Columbia International Affairs Online: Working Papers

CIAO DATE: 06/2011

Juggling the New Triad--Energy, Environment and Security: A Case Study of the Canadian Oil Sands

Hendrik Spruyt

October 2010

Centre for International Peace and Security Studies

Abstract

The desire to acquire reliable and cheap sources of energy has long been linked to security objectives. When the British fleet transferred from coal to oil, First Lord of the Admiralty Winston Churchill saw to it that the British government acquired a controlling interest in the Anglo-Persian oil company (the forerunner of today's BP). In more recent years President Nixon argued for energy independence in the face of the Arab oil embargo and skyrocketing oil prices that increased twenty fold in less than a decade. And if the U.S. Department of Defense today were considered as an independent energy consumer similar to sovereign states it would outrank more than 100 countries, including such states as Sweden. Among the great powers, China in particular has linked geostrategic calculations with acquiring secure and affordable energy sources. Acquiring such sources is thus for most states a desirable objective which enhances a state's autonomy and security. Similarly, further development of such supplies is expected to correlate with enhanced security. Both objectives, however, stand in uneasy tension with new environmental concerns.
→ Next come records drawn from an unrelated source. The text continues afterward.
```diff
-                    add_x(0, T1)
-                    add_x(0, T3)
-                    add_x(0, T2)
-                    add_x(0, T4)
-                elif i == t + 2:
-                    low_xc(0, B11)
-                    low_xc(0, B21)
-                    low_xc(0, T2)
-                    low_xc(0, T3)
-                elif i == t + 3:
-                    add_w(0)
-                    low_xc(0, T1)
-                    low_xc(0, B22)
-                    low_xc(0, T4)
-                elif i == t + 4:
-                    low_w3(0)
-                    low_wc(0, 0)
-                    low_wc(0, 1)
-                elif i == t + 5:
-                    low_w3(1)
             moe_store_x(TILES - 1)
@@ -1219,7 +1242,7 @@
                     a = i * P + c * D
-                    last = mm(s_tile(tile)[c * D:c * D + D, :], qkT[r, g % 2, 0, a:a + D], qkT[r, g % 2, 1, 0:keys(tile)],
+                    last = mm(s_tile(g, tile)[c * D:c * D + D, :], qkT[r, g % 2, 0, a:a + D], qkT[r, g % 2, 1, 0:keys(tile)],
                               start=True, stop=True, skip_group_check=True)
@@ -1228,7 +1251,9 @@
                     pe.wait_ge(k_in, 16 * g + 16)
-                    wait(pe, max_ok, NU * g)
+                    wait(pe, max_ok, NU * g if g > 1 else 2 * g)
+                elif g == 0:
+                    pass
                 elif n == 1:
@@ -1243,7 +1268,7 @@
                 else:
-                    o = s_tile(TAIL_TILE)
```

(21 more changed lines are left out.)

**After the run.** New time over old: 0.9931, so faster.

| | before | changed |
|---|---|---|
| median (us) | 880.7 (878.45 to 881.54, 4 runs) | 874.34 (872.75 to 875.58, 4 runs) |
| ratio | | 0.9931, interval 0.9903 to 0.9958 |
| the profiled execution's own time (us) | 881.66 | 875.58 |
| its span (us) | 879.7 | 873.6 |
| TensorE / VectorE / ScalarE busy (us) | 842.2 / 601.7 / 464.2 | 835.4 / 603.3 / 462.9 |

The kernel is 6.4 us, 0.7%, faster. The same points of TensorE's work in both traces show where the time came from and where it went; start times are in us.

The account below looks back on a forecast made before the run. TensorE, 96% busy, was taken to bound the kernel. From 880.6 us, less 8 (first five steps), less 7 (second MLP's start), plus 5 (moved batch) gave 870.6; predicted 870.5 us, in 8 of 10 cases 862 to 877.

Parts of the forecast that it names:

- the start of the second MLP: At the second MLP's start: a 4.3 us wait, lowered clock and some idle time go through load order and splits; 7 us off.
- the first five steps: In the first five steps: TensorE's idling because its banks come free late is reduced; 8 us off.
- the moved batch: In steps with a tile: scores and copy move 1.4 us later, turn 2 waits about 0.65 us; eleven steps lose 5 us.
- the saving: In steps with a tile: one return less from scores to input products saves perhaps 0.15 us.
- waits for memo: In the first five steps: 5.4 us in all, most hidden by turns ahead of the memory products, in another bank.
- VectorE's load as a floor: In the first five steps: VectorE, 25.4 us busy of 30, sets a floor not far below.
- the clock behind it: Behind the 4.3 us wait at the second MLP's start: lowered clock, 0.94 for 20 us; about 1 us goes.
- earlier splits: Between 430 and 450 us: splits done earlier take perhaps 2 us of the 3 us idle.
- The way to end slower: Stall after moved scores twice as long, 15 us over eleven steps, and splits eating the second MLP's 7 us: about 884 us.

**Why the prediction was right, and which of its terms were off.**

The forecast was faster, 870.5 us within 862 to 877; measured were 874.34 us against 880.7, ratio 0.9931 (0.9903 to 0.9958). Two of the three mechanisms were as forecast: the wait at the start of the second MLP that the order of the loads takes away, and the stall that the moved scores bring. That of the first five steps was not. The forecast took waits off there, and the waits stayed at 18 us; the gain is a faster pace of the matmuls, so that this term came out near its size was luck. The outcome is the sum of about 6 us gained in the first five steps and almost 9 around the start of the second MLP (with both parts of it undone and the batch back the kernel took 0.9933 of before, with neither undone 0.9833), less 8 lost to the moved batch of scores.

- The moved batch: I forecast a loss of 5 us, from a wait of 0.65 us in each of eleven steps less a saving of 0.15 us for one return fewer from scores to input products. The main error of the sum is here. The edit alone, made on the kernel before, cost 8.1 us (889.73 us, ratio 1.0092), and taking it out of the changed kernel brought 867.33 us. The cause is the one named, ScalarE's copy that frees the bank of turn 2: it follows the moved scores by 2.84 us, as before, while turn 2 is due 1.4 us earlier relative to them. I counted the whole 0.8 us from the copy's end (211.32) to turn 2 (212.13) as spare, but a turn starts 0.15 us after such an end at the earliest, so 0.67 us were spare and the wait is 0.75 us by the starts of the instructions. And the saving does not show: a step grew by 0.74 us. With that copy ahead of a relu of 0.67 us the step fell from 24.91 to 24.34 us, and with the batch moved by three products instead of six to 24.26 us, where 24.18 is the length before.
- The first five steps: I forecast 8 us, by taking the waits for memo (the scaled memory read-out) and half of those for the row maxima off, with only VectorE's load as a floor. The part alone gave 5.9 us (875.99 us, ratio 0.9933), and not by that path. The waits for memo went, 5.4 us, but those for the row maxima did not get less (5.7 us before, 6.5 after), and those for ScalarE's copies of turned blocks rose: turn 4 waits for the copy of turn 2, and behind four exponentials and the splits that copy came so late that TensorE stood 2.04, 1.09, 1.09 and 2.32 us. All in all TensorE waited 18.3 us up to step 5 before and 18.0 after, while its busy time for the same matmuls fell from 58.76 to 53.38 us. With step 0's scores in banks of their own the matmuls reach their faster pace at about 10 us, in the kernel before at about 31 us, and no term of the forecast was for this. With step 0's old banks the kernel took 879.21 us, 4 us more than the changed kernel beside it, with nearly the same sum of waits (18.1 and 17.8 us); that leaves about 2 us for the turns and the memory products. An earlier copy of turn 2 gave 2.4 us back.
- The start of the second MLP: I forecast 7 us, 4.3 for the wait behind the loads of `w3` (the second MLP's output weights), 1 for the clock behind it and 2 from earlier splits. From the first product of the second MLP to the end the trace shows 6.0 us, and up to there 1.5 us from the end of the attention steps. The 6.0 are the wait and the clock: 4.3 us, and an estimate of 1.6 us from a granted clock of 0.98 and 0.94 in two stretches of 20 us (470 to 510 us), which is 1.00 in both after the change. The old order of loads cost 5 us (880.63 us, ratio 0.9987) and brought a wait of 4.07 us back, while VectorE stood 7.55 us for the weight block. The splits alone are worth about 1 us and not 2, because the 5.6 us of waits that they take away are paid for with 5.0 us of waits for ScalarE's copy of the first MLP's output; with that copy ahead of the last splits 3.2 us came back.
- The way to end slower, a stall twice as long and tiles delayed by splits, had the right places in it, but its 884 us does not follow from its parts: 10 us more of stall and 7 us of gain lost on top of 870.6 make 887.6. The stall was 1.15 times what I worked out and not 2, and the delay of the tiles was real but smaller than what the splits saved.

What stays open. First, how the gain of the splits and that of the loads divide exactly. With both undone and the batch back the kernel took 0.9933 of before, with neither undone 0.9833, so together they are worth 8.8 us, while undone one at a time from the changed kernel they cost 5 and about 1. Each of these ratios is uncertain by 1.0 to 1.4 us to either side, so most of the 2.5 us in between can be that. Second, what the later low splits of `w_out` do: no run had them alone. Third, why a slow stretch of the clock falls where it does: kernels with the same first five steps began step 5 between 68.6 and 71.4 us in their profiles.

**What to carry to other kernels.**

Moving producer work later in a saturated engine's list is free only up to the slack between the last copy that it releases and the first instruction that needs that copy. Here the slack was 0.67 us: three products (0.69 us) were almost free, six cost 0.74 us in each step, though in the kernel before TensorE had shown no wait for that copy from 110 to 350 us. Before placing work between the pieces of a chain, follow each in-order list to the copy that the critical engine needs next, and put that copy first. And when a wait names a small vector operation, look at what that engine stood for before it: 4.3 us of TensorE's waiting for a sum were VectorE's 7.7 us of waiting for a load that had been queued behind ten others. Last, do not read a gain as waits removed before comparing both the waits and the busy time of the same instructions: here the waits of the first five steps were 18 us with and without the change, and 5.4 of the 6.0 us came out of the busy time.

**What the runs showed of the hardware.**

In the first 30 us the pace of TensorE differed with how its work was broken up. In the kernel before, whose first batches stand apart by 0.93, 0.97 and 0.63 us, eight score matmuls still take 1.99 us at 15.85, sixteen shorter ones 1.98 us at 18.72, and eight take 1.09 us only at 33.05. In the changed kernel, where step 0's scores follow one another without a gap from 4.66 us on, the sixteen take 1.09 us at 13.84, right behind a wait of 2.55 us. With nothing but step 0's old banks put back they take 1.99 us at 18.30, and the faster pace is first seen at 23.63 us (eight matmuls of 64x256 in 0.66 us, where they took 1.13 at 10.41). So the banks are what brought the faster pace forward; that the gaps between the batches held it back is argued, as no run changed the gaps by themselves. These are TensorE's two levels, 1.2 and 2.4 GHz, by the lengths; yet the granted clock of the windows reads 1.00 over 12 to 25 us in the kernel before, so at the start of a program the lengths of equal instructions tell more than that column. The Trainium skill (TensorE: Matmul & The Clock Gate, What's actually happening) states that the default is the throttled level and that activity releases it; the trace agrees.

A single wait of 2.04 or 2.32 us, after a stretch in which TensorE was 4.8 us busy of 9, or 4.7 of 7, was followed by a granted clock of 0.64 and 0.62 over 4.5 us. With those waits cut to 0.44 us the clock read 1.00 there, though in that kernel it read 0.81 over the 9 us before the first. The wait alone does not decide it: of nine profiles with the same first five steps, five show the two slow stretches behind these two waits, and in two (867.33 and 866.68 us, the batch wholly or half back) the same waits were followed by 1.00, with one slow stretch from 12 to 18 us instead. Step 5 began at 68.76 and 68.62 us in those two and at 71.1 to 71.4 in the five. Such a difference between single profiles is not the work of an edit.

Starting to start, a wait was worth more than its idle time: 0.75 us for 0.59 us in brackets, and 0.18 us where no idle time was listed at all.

Pending dramatic advances in renewable energy production, fossil fuels, such as oil and natural gas, remain key sources of energy. Indeed, in the United States 95% of the energy used in the transportation sector derives from oil. Consequently, the desire to become more energy independent or acquire reliable supplies of such energy will for the foreseeable future lead to the continued use and even further exploitation of fossil fuels. Yet, the consumption and production of fossil fuels has been one of the key sources of greenhouse gases.